Excelsior
Ciudad de México. – Cuadrante inferior derecho. Sentado. Sosteniendo un objeto pequeño, negro y rectangular a nivel de sus ojos.
¿Lo pueden ver?
No está claro exactamente quién es este hombre, pero bien podría estar tomándose una selfie o revisando las noticias. Parece estar mirando el dispositivo de una manera que resulta demasiado familiar hoy en día, como si acabara de leer un mal tuit, o una noticia sobre Trump. Podría parecer alguien ordinario, si él y su mundo existieran en cualquier momento de la última década.
Pero este mural de múltiples partes, donde habita el hombre, titulado “Sr. Pynchon y el establecimiento de Springfield” (Mr. Pynchon and the Settling of Springfield), aventaja al iPhone por siete décadas. Terminada en 1937 por el pintor semi-abstracto italiano Umberto Romano, la obra está basada en los acontecimientos reales que ocurrieron en un encuentro previo a la Guerra de Revolución entre los miembros de dos tribus prominentes de Nueva Inglaterra, los Pocumtuc y los Nipmuc, y los colonos ingleses en el pueblo de Agawam en el actual Massachusetts en la década de 1630, unos 200 años antes de la llegada de la electricidad.
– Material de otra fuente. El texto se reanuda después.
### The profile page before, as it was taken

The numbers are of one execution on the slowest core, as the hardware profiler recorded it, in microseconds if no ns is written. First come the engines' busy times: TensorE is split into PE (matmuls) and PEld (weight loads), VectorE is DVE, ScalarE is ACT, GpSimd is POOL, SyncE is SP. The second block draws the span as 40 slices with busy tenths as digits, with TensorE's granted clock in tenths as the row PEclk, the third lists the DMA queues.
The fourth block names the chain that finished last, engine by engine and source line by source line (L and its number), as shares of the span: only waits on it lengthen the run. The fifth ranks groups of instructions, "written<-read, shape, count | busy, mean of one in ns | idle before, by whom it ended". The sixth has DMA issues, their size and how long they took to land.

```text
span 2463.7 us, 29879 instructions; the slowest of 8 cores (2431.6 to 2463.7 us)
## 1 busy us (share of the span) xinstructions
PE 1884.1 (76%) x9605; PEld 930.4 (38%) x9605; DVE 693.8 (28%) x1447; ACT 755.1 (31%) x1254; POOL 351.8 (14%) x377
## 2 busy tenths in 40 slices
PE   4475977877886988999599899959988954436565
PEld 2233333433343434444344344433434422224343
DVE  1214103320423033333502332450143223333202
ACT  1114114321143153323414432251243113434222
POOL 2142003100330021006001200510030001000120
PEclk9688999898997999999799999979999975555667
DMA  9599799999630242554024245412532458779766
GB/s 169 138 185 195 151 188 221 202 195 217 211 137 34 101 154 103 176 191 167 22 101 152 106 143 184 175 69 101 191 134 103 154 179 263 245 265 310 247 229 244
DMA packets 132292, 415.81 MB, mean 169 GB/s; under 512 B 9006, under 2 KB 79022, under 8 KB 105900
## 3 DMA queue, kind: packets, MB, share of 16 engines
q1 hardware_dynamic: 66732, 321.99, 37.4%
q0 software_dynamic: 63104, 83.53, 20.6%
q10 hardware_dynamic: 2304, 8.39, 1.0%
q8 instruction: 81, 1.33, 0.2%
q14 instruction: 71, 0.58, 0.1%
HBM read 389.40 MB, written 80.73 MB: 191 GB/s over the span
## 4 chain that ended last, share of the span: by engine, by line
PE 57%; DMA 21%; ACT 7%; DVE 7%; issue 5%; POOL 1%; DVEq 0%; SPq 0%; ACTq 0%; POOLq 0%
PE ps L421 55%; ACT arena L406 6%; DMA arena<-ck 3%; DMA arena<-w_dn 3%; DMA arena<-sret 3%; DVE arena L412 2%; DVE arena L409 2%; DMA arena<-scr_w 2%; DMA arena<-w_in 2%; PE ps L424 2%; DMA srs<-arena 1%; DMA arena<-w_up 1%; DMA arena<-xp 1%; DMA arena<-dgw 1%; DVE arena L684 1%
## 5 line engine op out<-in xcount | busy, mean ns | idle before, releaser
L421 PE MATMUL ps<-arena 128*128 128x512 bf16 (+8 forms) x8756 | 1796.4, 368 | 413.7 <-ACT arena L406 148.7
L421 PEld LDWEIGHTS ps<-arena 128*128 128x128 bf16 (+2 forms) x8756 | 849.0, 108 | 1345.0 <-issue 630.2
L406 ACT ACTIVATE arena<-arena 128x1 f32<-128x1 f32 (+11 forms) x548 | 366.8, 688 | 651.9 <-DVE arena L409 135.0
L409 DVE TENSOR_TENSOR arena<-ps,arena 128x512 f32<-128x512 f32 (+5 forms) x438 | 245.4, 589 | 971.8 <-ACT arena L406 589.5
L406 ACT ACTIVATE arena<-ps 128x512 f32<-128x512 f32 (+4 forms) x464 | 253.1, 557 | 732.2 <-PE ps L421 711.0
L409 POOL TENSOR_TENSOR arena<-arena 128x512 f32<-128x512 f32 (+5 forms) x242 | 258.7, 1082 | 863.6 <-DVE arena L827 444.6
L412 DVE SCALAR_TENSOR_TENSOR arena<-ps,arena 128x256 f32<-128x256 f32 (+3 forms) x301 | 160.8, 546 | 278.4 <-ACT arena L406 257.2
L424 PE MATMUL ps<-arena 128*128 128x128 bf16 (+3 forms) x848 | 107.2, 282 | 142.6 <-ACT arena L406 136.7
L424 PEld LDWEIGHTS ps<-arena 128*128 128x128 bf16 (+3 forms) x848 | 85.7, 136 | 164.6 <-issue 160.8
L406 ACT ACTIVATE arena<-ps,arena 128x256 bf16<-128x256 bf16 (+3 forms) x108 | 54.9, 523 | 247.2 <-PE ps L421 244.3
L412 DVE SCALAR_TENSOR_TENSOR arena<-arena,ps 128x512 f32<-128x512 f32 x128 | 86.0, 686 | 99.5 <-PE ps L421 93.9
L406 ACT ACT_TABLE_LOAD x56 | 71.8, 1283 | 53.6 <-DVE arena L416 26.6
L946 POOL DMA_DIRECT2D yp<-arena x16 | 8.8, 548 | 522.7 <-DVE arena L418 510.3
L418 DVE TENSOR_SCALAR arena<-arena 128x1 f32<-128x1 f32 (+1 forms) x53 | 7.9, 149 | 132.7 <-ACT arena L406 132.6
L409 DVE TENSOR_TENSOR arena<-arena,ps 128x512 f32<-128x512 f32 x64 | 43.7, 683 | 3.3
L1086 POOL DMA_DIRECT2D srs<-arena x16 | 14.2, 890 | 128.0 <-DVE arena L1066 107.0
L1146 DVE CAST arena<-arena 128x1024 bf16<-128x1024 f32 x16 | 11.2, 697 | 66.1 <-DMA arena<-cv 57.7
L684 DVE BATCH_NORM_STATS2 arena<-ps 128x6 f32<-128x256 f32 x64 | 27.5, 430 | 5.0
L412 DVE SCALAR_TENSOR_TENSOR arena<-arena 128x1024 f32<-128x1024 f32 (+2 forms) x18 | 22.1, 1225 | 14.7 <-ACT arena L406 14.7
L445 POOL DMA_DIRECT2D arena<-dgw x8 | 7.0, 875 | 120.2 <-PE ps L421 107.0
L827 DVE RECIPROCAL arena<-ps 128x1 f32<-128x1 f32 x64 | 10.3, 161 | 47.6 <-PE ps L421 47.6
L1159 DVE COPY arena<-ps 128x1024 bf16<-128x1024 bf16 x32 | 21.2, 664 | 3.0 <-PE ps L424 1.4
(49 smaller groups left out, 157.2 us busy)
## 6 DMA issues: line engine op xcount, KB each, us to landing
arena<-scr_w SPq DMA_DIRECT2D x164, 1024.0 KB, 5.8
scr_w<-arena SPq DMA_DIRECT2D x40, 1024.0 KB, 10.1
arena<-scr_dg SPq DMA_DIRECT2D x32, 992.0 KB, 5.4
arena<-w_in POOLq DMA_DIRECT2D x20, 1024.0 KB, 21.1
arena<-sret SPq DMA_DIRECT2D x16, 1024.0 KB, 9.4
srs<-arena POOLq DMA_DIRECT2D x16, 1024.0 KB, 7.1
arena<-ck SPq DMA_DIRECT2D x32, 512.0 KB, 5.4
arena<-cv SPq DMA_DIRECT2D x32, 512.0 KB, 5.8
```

Si avanzamos en el tiempo, podemos fijar una fecha precisa para la llegada del teléfono celular portátil en el registro histórico: 3 de abril de 1973, casi cuatro décadas antes de que Steve Jobs revelara el llamado “dispositivo único” en 2007, que actualmente es el producto más vendido de la historia.
En otras palabras, el objeto que se encuentra en las manos del hombre en la pintura simplemente no puede ser un iPhone.
¿Entonces qué es?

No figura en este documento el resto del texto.